Çokça geçmişliğim vardır ama, şehirler arası yol çevresinden dolaştığı için,
şehir içinde neler olup bitiyor bilmiyorum.
Yıllar önce bir kaç kez içinden geçtiğim de olmuştur.
Belediyenin çalışmalarını bilemem ama, güzel bir şehirdi sonuç olarak.
Sanayisi de son derece gelişmiştir. İnsanları çalışkandır.
Leblebi konusuna değinmeye gerek yok sanırım.
Memleketimizin bir köşesini,
tarihinde meydana gelmiş bir sevimsiz hadise nedeni ile,
devamlı *oka sokup çıkarmak ne derece doğrudur, kararını sizlere bırakıyorum.
rsmcnb
Ben Çorum'u Amerikan ajanlarının kılavuzluğunda, burnu bir türlü *oktan çıkmayacak olan yobazlarca, "alevi" kırımı yapılan yer olarak anımsıyorum. Nefretle ve hicapla anıyorum.
Allah layıklarını versin...
rsmcnb
Dileğinize aynen katılıyorm.
Saygıyla...
Göktürkmen
Bu kadarı onlar için hakikaten iltifattır.

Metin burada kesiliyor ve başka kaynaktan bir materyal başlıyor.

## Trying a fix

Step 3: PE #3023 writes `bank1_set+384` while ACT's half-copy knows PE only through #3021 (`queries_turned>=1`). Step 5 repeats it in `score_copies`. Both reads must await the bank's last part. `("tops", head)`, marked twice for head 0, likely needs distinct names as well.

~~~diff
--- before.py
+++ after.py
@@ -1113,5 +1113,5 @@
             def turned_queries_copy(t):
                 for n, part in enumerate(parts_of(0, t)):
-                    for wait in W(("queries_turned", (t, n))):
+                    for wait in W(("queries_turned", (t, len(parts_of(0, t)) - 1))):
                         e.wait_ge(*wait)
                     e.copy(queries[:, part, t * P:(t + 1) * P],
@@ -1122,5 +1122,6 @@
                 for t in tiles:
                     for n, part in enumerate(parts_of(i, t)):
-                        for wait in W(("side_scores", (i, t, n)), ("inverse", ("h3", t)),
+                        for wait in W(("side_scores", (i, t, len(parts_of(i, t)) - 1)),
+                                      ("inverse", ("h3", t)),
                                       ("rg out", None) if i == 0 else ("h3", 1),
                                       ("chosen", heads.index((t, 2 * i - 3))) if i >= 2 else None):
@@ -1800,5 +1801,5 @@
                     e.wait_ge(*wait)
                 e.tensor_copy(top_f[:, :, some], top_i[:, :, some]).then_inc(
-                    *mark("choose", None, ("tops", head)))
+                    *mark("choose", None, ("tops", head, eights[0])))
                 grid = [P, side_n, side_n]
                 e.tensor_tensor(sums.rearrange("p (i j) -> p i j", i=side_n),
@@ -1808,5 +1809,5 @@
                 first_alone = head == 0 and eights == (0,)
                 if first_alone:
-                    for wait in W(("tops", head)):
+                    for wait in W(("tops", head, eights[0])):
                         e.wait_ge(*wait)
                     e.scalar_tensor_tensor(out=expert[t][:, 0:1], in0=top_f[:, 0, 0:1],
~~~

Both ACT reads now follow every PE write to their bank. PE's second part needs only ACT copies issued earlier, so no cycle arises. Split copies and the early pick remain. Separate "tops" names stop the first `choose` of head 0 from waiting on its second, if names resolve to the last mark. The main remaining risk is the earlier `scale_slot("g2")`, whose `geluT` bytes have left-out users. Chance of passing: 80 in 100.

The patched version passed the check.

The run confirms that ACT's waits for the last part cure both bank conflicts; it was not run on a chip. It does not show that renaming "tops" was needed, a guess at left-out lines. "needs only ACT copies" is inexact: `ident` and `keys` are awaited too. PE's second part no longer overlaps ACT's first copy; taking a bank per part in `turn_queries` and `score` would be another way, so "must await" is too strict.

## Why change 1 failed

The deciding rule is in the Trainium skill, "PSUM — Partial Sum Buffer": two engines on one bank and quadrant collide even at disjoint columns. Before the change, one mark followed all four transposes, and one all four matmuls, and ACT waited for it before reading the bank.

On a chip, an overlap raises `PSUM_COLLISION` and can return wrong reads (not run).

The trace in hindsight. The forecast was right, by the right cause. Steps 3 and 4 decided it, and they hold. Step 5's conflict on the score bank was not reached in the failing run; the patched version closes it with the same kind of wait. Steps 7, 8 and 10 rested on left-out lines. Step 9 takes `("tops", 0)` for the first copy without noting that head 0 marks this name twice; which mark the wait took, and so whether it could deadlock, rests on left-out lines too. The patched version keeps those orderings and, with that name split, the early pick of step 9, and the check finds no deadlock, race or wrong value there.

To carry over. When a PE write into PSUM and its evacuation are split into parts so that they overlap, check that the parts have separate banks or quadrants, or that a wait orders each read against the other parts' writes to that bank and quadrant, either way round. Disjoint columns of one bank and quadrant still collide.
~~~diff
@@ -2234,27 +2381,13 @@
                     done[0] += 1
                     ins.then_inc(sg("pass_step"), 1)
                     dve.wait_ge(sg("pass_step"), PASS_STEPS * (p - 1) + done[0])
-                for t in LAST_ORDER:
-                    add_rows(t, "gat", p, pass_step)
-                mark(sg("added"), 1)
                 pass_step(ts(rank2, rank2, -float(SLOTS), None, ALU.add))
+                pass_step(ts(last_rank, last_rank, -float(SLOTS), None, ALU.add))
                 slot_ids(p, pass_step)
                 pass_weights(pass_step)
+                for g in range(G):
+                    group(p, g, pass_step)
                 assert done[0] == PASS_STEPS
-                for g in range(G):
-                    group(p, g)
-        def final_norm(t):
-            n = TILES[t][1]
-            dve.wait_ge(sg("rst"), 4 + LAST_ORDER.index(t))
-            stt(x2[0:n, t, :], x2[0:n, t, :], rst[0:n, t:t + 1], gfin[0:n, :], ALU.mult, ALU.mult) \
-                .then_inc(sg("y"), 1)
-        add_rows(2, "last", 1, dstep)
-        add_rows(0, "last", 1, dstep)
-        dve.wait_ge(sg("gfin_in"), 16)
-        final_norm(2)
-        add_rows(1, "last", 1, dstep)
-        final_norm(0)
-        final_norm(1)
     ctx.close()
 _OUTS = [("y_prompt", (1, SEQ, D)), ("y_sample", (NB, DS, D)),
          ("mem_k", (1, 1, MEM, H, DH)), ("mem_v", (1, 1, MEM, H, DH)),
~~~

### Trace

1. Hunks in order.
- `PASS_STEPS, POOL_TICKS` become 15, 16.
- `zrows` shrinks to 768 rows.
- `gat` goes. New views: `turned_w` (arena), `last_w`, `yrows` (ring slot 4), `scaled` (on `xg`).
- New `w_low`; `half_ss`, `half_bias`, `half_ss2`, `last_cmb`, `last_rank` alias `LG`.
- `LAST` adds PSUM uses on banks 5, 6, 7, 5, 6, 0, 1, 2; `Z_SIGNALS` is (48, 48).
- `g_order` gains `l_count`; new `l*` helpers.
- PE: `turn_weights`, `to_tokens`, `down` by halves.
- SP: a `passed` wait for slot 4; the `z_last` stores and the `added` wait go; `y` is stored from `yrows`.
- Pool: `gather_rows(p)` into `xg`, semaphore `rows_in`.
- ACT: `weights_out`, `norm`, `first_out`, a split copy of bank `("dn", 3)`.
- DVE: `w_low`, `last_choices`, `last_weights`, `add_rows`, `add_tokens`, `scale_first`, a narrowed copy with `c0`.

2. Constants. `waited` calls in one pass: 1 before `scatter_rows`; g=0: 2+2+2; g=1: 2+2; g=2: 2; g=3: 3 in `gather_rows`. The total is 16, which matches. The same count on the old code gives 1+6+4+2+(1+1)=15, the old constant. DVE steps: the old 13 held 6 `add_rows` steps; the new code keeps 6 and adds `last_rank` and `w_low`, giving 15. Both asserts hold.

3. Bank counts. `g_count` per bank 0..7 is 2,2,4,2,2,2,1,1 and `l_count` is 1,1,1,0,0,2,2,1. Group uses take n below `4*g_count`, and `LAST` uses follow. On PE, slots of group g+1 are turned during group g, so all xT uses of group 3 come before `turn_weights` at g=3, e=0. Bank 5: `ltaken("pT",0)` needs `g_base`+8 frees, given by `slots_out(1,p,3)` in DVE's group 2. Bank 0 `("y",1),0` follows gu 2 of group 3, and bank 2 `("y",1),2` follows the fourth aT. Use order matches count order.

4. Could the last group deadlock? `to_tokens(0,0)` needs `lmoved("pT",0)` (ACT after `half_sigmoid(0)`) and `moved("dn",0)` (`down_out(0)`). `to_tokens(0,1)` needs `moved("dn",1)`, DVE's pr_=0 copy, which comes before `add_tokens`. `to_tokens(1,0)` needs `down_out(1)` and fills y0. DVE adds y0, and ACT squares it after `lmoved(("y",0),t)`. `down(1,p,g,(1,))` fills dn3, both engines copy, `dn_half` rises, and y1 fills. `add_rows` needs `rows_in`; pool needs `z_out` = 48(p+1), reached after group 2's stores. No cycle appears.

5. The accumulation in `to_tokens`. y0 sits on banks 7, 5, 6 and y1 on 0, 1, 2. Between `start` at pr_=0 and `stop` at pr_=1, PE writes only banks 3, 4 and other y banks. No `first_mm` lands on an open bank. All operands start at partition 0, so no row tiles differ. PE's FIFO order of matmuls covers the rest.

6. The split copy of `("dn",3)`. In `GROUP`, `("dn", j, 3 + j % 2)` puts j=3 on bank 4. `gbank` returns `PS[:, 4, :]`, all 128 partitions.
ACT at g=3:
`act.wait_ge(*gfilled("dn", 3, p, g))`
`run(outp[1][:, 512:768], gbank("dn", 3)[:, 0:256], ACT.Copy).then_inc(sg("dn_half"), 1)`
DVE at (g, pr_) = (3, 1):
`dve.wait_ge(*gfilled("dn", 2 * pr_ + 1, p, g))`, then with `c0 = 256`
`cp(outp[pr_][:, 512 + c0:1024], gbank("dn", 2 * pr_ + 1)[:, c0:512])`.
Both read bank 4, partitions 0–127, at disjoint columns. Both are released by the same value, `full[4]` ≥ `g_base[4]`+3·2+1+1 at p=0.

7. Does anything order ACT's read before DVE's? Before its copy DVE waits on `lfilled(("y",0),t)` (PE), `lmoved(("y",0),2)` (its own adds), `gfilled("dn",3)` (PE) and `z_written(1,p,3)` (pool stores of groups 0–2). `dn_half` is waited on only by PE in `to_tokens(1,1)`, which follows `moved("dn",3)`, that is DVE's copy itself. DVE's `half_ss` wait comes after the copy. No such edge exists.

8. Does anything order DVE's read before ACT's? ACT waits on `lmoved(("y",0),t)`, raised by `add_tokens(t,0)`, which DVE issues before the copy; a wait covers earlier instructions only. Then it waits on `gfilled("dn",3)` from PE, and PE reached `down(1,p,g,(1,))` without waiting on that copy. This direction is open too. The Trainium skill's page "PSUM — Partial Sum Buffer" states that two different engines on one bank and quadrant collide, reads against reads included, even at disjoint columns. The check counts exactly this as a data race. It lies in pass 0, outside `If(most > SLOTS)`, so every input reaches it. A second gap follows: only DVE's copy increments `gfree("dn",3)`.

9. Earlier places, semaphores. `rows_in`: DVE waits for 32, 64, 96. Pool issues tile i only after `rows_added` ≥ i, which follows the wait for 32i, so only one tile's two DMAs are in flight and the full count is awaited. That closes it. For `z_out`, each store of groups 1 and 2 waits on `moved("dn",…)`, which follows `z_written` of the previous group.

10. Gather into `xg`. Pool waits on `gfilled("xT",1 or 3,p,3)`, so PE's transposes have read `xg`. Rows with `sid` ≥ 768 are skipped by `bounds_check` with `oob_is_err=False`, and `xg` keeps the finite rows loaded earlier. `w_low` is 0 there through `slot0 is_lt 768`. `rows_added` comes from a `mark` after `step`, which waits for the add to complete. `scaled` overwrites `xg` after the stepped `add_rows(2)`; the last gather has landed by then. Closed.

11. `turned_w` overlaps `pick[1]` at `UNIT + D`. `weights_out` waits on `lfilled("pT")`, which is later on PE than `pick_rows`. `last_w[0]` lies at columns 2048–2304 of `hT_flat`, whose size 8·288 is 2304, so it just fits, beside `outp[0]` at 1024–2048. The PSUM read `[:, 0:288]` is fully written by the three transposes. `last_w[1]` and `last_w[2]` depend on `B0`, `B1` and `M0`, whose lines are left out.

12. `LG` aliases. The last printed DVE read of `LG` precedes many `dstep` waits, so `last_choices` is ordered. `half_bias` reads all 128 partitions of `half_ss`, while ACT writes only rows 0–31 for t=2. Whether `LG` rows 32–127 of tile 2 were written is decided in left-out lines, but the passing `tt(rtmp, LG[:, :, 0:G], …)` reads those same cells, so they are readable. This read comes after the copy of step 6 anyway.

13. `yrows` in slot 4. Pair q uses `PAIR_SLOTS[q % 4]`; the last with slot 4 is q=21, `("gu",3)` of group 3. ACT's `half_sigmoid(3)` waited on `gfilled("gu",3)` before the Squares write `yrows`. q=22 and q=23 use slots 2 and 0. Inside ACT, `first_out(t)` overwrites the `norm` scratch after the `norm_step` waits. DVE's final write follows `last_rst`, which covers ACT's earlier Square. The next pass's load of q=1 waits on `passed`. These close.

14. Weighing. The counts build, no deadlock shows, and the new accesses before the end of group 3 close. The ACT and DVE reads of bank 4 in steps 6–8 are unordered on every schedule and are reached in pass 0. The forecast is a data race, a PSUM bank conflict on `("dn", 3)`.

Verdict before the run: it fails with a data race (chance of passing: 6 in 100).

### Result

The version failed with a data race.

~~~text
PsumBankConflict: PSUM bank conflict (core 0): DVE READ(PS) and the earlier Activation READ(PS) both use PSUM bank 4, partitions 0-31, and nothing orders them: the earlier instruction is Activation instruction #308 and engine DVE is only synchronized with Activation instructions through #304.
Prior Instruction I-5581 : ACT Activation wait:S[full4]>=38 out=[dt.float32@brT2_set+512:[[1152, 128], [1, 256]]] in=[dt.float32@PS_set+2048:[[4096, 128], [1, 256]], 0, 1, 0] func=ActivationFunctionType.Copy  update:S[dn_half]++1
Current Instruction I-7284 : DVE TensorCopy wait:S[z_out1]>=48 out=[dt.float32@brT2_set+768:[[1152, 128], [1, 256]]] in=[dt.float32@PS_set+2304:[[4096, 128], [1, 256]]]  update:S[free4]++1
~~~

İnsansoyunun en aşağılık tabakası bunlardan oluşur ve akla, bilime, aydınlığa, insana, en önemlisi Birtengri'ye düşmandırlar !
Çünkü, beyinleri *ok, yürekleri de tetzek olduğu için, *ok-tezek enlem ve boylamında yaşarlar.
Kmsenin yobazı, mürrteciyi, gerici faşoyu devamlı *oka sokup, çıkardığı filanda yoktur. Bunların kendileri bizzatihi *ok böceğidir. Bokla beslenirler.
Din adına *oktan işlere taşeronluk ederler, Birtengri'nin bunlara veya başka hiç kimseye"kıtal" ihalesi verdiği filanda yoktur. Bnu iddia edebilecek kadar da sapıklık içindedirler.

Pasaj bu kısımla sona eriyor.